Now Luke turns to a severe persecution of two of the Jerusalem church leaders -- James and Peter. The pressure for the persecution begins with the Jewish leaders, no doubt, but the main player is Herod Agrippa, grandson of Herod the Great.
Where Herod Agrippa I fits in with the rest of the Herodian Dynasty. Larger chart.
Herod Agrippa I, considered the bad sheep of the Herodian family, became one of the dynasty's most powerful kings. Growing up in Rome, he becomes friends with several powerful men who become emperor and falls in and out of favor. Beginning in 37 AD, his lands grow rapidly to include Galilee, Samaria, Judea, and considerably more. At his death in 44 AD, Herod Agrippa is one of the most powerful kings of the east and rules over a similar amount of territory as had his grandfather Herod the Great.438
Herod Agrippa is better liked by the Jews than the other Herods, probably because he is zealous for Judaism. For example, he sought to prevent Emperor Caligula (ruled 37-41 AD) from setting up his statue in the temple in Jerusalem. But he appears to history as a self-serving scoundrel and opportunist.
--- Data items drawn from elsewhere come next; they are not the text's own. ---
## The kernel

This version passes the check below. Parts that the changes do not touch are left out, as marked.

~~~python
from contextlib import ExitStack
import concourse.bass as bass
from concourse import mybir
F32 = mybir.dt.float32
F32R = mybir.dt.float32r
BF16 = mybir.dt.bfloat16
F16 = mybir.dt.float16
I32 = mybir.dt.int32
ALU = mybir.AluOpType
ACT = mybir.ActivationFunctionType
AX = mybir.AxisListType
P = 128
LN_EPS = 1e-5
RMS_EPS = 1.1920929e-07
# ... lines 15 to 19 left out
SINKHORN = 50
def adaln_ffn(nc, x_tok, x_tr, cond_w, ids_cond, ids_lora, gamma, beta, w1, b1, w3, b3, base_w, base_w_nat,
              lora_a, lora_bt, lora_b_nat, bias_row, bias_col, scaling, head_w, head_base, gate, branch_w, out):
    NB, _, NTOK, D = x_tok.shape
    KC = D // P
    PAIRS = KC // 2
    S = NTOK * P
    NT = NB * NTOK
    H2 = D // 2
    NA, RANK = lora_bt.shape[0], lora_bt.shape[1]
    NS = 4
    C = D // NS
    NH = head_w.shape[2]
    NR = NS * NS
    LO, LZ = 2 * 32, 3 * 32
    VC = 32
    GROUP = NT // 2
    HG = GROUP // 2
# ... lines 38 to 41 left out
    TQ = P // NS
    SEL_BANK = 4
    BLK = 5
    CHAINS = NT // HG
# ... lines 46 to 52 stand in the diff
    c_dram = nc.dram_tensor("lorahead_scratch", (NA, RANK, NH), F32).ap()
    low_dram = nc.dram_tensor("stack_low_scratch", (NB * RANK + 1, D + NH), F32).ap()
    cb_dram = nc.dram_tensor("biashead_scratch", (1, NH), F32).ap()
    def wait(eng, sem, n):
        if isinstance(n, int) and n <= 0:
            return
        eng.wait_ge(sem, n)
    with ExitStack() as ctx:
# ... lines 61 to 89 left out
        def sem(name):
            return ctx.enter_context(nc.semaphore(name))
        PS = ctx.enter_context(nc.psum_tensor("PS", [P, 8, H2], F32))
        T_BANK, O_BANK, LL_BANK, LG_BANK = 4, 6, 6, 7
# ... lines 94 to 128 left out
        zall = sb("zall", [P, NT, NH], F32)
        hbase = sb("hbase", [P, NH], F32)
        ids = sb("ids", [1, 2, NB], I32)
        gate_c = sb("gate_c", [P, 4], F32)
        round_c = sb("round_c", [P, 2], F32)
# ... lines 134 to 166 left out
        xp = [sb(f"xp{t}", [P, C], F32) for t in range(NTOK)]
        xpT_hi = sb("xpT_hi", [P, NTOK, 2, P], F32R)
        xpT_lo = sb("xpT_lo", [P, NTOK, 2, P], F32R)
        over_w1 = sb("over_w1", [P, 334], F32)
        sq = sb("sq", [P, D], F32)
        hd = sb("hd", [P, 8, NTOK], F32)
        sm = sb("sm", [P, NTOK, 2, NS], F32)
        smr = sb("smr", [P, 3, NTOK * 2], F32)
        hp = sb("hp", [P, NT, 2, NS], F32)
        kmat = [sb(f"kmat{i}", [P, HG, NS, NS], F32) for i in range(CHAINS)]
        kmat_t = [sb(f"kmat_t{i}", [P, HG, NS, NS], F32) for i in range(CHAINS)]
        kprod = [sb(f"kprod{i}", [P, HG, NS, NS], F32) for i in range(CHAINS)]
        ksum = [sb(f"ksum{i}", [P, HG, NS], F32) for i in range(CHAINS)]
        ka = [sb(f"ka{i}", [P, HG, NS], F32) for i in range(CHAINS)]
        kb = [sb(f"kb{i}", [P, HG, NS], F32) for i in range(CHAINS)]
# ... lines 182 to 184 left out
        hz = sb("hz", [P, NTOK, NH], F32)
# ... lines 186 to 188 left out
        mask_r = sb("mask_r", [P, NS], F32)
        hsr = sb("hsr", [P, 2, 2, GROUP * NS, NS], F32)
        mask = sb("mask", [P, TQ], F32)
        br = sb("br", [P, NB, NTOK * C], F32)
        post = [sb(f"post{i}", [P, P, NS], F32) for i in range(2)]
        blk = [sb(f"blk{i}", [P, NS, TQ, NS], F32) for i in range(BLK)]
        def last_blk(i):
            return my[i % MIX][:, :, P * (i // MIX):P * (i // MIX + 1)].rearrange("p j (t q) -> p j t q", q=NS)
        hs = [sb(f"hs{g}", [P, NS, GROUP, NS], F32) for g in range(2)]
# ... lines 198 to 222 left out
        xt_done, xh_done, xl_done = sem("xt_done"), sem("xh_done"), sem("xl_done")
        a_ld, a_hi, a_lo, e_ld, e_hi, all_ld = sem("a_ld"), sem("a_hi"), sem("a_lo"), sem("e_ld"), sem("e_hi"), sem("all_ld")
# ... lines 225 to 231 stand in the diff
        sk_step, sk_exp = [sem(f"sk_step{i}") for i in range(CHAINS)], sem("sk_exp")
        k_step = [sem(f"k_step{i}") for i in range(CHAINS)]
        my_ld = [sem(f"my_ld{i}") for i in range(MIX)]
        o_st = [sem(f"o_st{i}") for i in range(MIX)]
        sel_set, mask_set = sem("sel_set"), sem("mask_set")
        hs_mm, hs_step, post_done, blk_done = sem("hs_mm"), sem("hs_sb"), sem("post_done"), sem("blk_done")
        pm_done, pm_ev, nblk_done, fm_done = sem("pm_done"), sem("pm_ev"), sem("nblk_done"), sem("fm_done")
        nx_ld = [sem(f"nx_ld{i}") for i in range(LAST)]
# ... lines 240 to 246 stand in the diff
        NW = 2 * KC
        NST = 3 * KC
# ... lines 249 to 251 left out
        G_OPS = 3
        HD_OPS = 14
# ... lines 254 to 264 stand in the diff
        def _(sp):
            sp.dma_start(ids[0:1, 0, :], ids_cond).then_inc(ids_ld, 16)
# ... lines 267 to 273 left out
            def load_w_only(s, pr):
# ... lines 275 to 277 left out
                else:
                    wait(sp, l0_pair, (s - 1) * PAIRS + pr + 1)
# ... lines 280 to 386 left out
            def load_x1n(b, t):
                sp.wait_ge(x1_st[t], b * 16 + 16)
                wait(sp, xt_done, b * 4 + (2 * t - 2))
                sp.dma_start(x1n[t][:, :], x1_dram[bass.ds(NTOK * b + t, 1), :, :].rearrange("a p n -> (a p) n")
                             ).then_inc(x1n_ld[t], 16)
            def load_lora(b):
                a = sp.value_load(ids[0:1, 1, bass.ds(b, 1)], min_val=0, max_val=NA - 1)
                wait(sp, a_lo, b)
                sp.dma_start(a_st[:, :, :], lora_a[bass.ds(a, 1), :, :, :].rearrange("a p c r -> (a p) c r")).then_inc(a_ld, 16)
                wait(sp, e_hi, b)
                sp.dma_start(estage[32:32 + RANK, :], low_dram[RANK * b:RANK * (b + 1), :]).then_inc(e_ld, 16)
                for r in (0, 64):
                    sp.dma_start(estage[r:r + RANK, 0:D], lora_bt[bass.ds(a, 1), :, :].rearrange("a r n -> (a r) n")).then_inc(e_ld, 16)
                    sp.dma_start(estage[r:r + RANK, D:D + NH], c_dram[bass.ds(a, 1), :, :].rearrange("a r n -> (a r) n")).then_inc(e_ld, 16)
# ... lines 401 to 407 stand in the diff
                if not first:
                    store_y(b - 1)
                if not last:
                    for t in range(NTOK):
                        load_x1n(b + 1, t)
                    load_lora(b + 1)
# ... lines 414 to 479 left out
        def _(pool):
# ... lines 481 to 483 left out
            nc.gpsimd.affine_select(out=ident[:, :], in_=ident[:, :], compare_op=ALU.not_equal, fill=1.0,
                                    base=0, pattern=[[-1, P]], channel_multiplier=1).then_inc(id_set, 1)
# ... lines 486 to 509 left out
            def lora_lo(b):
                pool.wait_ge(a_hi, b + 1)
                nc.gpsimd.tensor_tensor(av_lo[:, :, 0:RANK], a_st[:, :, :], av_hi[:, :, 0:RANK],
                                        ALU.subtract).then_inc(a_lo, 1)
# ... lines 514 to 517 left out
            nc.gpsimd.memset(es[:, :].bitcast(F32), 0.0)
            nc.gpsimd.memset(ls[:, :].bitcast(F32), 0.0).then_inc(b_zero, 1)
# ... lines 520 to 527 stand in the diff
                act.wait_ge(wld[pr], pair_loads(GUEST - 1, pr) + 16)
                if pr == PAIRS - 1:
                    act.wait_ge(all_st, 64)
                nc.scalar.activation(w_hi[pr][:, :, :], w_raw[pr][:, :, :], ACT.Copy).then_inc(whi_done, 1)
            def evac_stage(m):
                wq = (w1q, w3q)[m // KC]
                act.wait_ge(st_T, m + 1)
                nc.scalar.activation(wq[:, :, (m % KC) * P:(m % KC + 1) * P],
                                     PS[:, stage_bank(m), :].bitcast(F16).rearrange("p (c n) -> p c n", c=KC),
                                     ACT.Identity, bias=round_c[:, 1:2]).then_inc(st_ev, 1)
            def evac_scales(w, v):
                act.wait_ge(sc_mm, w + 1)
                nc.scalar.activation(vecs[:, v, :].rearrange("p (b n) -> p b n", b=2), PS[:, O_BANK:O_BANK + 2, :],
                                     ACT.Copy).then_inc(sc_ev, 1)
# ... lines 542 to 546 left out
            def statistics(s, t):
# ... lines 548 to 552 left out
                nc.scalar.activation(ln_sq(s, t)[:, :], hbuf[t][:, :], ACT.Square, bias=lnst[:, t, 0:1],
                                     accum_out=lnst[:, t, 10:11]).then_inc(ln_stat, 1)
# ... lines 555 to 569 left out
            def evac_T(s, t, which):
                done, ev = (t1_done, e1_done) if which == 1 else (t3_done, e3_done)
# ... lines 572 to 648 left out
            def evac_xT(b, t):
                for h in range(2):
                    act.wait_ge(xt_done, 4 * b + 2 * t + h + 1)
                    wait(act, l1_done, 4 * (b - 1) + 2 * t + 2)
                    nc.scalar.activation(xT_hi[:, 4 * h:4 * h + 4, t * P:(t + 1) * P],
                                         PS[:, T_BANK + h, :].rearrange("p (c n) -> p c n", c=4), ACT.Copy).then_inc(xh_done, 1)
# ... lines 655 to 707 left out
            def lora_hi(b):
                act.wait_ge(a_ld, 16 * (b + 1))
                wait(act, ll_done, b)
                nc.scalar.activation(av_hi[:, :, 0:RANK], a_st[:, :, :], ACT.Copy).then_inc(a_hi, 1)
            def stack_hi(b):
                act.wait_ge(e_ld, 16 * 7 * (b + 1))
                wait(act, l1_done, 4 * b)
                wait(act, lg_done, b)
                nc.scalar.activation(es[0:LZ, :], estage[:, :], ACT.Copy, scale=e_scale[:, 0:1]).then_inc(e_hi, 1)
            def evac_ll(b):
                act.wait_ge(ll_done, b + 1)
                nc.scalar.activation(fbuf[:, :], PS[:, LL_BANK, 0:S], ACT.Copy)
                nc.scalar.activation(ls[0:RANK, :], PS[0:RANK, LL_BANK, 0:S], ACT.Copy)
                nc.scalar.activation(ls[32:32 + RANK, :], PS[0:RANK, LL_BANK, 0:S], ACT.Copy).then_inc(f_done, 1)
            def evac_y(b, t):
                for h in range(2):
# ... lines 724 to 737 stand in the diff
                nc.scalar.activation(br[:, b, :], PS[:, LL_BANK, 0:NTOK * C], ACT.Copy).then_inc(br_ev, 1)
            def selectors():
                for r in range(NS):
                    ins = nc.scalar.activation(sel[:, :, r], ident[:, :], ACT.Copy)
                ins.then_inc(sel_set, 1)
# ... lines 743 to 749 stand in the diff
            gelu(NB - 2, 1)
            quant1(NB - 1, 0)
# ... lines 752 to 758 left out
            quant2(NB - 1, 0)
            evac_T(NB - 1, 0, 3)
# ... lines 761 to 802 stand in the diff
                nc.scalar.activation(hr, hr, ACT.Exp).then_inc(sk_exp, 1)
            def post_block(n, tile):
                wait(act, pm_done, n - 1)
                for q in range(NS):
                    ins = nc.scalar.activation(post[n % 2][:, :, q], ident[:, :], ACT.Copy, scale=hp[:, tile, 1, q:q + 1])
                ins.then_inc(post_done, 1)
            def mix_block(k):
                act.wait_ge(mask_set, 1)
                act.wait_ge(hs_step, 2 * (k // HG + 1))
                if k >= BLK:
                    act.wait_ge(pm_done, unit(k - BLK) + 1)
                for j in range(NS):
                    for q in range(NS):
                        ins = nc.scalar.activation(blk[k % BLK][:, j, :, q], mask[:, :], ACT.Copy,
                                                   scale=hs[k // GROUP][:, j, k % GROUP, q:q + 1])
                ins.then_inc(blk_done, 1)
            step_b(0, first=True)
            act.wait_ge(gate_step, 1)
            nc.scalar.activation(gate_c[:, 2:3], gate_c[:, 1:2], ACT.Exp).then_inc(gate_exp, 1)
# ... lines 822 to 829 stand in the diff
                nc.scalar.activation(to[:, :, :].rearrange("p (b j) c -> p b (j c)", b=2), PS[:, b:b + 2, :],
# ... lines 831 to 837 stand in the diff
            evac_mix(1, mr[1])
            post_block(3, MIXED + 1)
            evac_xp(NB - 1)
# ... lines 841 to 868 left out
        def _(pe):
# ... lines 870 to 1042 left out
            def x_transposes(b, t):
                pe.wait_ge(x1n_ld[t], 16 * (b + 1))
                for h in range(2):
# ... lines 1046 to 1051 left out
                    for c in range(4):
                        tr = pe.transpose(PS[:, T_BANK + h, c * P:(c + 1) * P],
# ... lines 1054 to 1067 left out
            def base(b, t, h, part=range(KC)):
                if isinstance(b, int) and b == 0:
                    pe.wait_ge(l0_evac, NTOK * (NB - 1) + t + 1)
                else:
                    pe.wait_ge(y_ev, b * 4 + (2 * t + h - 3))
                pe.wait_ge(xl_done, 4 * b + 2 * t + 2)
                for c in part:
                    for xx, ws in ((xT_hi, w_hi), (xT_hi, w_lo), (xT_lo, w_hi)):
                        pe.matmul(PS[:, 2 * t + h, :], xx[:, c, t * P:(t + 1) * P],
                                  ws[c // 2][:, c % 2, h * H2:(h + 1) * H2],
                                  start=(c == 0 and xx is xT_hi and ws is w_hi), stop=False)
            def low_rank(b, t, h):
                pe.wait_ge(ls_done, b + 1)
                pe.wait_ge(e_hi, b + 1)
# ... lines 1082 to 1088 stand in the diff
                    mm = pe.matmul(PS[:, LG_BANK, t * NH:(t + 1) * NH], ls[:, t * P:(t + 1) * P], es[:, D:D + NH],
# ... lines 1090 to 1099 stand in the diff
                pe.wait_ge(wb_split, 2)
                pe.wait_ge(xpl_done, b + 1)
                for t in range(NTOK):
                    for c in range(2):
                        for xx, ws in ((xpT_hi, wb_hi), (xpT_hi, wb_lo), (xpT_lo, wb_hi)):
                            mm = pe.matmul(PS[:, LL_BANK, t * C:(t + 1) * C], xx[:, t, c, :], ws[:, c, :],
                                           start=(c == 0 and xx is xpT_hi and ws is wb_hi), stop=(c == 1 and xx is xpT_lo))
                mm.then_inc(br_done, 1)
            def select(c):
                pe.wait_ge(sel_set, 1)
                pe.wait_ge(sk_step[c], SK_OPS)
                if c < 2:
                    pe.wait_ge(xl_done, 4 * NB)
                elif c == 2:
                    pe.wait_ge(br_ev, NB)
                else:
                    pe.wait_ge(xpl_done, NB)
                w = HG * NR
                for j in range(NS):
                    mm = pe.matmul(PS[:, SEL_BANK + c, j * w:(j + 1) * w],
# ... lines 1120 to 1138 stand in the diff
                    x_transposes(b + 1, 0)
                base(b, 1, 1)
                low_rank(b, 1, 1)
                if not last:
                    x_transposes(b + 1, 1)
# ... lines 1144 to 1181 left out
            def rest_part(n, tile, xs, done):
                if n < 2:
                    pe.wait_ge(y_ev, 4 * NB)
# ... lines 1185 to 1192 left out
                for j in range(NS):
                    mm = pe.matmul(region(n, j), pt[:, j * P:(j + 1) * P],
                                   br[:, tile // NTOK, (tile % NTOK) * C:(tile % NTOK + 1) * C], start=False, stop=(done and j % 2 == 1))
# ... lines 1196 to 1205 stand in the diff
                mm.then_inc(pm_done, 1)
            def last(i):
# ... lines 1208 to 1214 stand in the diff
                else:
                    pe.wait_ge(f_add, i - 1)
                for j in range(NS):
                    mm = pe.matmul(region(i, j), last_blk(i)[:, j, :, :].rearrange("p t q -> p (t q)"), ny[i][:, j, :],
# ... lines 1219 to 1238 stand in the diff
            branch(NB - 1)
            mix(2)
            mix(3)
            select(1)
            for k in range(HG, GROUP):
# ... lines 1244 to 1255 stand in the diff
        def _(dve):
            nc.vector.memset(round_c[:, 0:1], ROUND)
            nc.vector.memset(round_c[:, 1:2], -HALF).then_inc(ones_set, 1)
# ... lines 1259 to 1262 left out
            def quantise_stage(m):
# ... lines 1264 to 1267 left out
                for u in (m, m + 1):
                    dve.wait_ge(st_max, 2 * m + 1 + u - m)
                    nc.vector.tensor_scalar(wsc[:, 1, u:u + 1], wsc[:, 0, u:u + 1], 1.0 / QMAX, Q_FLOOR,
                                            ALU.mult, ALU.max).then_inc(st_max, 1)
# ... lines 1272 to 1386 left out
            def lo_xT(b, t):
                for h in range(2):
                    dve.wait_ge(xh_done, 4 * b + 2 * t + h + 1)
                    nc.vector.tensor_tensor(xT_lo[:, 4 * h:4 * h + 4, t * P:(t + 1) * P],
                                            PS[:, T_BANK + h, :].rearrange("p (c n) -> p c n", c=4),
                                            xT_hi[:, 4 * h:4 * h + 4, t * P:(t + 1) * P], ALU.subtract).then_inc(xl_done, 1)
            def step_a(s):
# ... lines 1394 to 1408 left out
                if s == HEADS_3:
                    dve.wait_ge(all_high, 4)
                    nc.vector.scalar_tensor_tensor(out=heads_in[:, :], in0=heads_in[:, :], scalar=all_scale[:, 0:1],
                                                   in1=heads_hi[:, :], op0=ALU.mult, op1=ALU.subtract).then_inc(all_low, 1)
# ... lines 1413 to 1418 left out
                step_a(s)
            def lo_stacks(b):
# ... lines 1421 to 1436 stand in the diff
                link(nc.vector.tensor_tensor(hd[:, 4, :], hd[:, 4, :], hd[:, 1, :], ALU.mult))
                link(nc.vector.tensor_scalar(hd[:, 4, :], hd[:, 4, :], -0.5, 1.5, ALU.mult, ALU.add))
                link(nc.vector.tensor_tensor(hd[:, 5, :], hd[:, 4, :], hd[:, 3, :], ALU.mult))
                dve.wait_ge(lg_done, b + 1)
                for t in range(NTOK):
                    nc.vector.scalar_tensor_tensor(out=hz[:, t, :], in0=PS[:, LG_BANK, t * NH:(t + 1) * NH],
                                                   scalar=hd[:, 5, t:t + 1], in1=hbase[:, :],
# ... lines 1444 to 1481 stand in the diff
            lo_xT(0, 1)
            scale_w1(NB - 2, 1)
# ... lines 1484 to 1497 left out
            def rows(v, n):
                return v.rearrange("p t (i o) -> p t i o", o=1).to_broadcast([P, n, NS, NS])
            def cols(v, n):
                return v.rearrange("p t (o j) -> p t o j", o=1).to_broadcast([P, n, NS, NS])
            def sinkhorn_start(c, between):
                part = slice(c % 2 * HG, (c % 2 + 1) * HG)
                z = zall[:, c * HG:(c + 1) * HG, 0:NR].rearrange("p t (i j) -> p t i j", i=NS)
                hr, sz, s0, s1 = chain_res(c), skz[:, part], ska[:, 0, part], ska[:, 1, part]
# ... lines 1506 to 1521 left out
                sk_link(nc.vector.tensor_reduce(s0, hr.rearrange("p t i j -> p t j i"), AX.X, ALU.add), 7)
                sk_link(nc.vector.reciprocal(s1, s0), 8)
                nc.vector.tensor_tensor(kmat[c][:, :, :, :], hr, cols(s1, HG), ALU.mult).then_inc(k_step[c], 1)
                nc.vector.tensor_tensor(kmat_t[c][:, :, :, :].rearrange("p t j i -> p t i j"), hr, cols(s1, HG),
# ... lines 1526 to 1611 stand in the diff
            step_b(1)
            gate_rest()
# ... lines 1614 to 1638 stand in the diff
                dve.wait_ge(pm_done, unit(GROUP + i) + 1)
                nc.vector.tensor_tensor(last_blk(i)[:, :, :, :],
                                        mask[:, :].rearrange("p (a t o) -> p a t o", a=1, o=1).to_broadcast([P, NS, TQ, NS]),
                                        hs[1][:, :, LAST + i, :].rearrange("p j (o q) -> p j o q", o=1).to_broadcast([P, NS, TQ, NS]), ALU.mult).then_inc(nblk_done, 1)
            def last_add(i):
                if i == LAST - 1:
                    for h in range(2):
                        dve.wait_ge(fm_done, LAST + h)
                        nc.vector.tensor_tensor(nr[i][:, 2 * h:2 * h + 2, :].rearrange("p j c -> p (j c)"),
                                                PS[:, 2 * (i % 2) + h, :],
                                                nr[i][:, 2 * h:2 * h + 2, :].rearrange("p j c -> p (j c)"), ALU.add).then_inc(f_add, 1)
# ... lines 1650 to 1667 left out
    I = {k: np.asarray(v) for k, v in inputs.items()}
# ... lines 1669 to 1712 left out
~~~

To gain favor with the Jews, he begins a persecution of the church in Jerusalem.
"1 It was about this time that King Herod arrested some who belonged to the church, intending to persecute them. 2 He had James, the brother of John, put to death with the sword." (Acts 12:1-2)
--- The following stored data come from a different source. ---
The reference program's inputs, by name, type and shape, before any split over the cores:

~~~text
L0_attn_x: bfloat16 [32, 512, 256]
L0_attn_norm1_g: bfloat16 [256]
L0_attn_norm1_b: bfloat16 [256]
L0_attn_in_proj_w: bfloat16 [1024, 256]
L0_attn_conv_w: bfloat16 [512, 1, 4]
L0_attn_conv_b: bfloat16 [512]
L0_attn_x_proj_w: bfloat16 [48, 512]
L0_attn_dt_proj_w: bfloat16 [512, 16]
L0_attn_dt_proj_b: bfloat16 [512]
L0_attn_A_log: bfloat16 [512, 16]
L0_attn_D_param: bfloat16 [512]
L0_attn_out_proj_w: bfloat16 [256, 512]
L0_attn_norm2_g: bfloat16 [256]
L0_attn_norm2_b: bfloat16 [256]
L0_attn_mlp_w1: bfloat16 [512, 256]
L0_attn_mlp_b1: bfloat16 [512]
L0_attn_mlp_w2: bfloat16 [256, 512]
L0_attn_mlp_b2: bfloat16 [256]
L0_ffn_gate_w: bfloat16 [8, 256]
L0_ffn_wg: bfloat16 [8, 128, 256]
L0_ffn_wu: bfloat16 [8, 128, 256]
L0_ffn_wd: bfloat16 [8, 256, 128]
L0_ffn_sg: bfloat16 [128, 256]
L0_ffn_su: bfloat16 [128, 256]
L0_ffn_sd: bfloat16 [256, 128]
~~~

There are three prominent men named James in the New Testament --
- The Apostle James, one of the sons of Zebedee (referred to here);
- James the half-brother of Jesus, who assumes leadership in the Jerusalem church and wrote the Letter of James in our New Testament; and
- James the son of Alphaeus, another of the original 12 apostles.
James the Son of Zebedee is a fisherman, one of Jesus' earliest disciples, and along with his sibling John the Apostle, these brothers are known as the "Sons of Thunder." He is one of Jesus' inner circle -- Peter, James, and John -- who are witnesses to the raising of Jairus' daughter, the Transfiguration, and Jesus' agony in the Garden of Gethsemane.439 James and his brother John (and their mother, probably Salome) request Jesus to sit on his right and left hands in the Kingdom,440 and want to call down fire on an uncooperative Samaritan village.441
We're not sure of the exact date of James' execution. Herod Agrippa takes power east of Galilee in 38 AD and is named King of Judea by the Roman Emperor in 41 AD. This execution apparently takes place in Jerusalem. As king, Agrippa is not bound by the rules the Romans placed on the Jewish Sanhedrin limiting use of the death penalty. By killing James and Peter, Agrippa is seeking to decapitate the church's leadership -- literally -- and severely cripple the growing Christian movement. The Jewish leaders, who have probably put him up to it, are no doubt delighted by Herod Agrippa taking up their cause.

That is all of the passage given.